— У нас с ней еще в детстве любовь была, жили мы в одном доме, в одну школу бегали, а потом жизнь разбросала да после войны вдруг свела опять… Смотрит она на меня да говорит: «А я вот своего не дождалась». В другой раз встретились, говорит: «Зайди в гости, посидим, поговорим…» Зашел. Комнатка чистая, стол какой-то накрыт. «Есть у меня, — она говорит, — к тебе, Игнат, серьезный разговор… Я говорить буду, а ты не перебивай, слушай до конца, да понять меня старайся. Мужа я своего не дождалась, а лишь бы кто мне не нужен, не смогу я с таким… Но жить-то мне надо… А я, говорит, к краю подошла, сама себя боюсь… Тоска, говорит, очень сильная у меня. Боюсь с ума сойти или еще чего хуже… Одно, говорит, меня спасет — ребенок. Это я точно знаю. Силы у меня пока есть, чтобы родить его да поднять… Потом поздно может быть. И еще говорит: ты ж, Игнат, меня знаешь, я с чужим не пойду, не смогу… Да и чувствую я: не забеременею я от такого. А близкий, говорит, мужчина у меня сейчас один, Игнат, это ты…» А сама смотрит прямо в глаза мне. И вижу я, что с этой мысли ее уже не собьешь. Она мне говорит: «Ты не думай, у меня никаких других мыслей нет. Я жену твою знаю — хорошая она, — я вам счастья желаю и мешать не хочу. Только спаси меня». А сама все в глаза мне смотрит, бьет ее всю, колотит… Когда уходил я, сказала: «Одно запомни — плохого ты не сделал и ни перед кем не виноват.
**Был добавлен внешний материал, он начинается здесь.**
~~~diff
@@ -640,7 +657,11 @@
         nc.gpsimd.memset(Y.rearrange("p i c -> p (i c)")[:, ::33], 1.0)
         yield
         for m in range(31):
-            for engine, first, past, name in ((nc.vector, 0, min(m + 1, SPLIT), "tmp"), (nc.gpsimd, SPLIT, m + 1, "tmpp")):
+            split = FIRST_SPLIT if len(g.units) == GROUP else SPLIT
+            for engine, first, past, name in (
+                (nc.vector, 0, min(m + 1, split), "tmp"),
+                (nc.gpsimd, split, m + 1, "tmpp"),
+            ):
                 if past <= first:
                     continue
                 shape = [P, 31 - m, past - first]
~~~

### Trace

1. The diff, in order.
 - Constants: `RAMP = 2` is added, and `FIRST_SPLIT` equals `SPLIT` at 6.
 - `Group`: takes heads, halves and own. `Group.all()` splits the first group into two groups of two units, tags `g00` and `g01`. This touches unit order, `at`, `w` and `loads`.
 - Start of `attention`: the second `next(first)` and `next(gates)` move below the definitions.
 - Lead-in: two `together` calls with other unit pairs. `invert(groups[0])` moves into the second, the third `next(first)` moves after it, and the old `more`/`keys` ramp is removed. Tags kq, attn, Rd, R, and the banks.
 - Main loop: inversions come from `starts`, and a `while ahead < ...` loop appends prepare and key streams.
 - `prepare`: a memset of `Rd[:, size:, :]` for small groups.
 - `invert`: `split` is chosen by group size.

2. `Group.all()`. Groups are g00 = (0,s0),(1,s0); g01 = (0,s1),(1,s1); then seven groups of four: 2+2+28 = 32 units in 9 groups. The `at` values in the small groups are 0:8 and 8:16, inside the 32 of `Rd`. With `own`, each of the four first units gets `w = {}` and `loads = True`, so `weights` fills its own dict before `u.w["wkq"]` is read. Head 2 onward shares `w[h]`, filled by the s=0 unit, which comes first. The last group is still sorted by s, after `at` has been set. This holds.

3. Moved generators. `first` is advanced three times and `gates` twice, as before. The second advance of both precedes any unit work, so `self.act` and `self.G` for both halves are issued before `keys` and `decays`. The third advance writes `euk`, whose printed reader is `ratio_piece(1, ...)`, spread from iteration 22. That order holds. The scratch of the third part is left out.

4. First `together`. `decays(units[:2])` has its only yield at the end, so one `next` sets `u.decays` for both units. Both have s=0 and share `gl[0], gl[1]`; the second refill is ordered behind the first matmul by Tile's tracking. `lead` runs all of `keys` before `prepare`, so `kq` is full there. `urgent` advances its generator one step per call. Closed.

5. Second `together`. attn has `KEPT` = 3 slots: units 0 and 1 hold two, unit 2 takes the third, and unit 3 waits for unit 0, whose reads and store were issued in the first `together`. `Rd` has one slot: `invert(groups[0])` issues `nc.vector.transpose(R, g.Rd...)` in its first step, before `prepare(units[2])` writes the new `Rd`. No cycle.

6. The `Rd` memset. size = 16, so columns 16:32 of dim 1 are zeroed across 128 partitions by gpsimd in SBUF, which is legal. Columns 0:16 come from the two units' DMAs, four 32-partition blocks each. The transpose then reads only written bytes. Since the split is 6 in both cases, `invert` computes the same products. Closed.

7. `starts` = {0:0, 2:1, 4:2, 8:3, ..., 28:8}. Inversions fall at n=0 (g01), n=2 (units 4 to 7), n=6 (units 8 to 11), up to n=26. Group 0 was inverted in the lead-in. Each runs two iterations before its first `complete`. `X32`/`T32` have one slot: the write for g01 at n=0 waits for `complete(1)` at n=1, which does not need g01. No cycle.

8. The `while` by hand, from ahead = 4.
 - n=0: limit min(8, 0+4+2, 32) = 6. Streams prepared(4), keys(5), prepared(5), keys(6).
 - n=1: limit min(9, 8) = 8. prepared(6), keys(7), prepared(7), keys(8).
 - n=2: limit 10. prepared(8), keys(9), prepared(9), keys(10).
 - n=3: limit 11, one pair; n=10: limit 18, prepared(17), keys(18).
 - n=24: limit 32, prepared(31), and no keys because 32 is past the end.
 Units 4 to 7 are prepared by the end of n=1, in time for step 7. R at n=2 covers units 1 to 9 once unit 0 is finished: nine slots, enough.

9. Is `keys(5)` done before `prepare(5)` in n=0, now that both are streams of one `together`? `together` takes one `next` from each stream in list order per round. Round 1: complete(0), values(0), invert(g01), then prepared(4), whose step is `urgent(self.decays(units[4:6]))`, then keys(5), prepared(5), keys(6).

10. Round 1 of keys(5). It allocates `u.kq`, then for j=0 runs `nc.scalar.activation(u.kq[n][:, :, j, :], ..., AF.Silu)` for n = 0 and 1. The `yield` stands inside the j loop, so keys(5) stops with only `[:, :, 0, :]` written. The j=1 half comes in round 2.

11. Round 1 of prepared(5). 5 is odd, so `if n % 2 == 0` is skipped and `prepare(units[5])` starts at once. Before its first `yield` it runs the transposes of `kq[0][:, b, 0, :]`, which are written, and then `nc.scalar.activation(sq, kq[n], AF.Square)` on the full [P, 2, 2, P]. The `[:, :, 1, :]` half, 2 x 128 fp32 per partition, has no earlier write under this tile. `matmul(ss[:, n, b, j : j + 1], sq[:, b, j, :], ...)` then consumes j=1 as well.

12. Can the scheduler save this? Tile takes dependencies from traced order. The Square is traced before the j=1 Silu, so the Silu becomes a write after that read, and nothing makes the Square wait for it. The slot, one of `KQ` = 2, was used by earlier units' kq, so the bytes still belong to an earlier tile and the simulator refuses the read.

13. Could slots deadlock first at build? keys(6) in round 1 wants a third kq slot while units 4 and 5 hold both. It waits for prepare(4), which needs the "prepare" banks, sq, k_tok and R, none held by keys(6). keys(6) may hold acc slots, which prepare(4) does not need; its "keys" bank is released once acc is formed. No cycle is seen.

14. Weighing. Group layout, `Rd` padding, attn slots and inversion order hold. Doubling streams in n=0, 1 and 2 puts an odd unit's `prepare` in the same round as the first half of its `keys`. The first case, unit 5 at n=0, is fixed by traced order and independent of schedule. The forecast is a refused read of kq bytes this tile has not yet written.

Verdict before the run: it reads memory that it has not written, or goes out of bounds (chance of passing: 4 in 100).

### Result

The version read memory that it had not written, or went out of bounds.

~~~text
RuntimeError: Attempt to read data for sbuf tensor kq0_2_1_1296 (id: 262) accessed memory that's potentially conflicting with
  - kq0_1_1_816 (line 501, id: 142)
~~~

И жена твоя, если узнает, не дай бог, простит». Вот так и было тогда. Ну, потом еще несколько раз заходил.
— Скажите, а жена ваша не догадывалась? Ну, что вы с Колотовкиной…
— Жена… Да вроде нет. Во всяком случае, разговора не было. Правда, я сам уже в последнее время так запутался, все в себе разбирался…
Панков посмотрел на Стародубцеву опечалившимися глазами и грустно закончил:
— Вот так мы с Пушкаревым тогда поговорили.
— А про беременность вы ему сказали?
— Про беременность? Нет, сразу не сказал. Пожалел мужика — побоялся, что, если узнает и это, вовсе с ума сойдет… Но алиби поинтересовался. Было у него алиби, проверили.
Не дождавшись от Панкова продолжения истории, Стародубцева спросила:
— Так что — не удалось выяснить, кто поджег?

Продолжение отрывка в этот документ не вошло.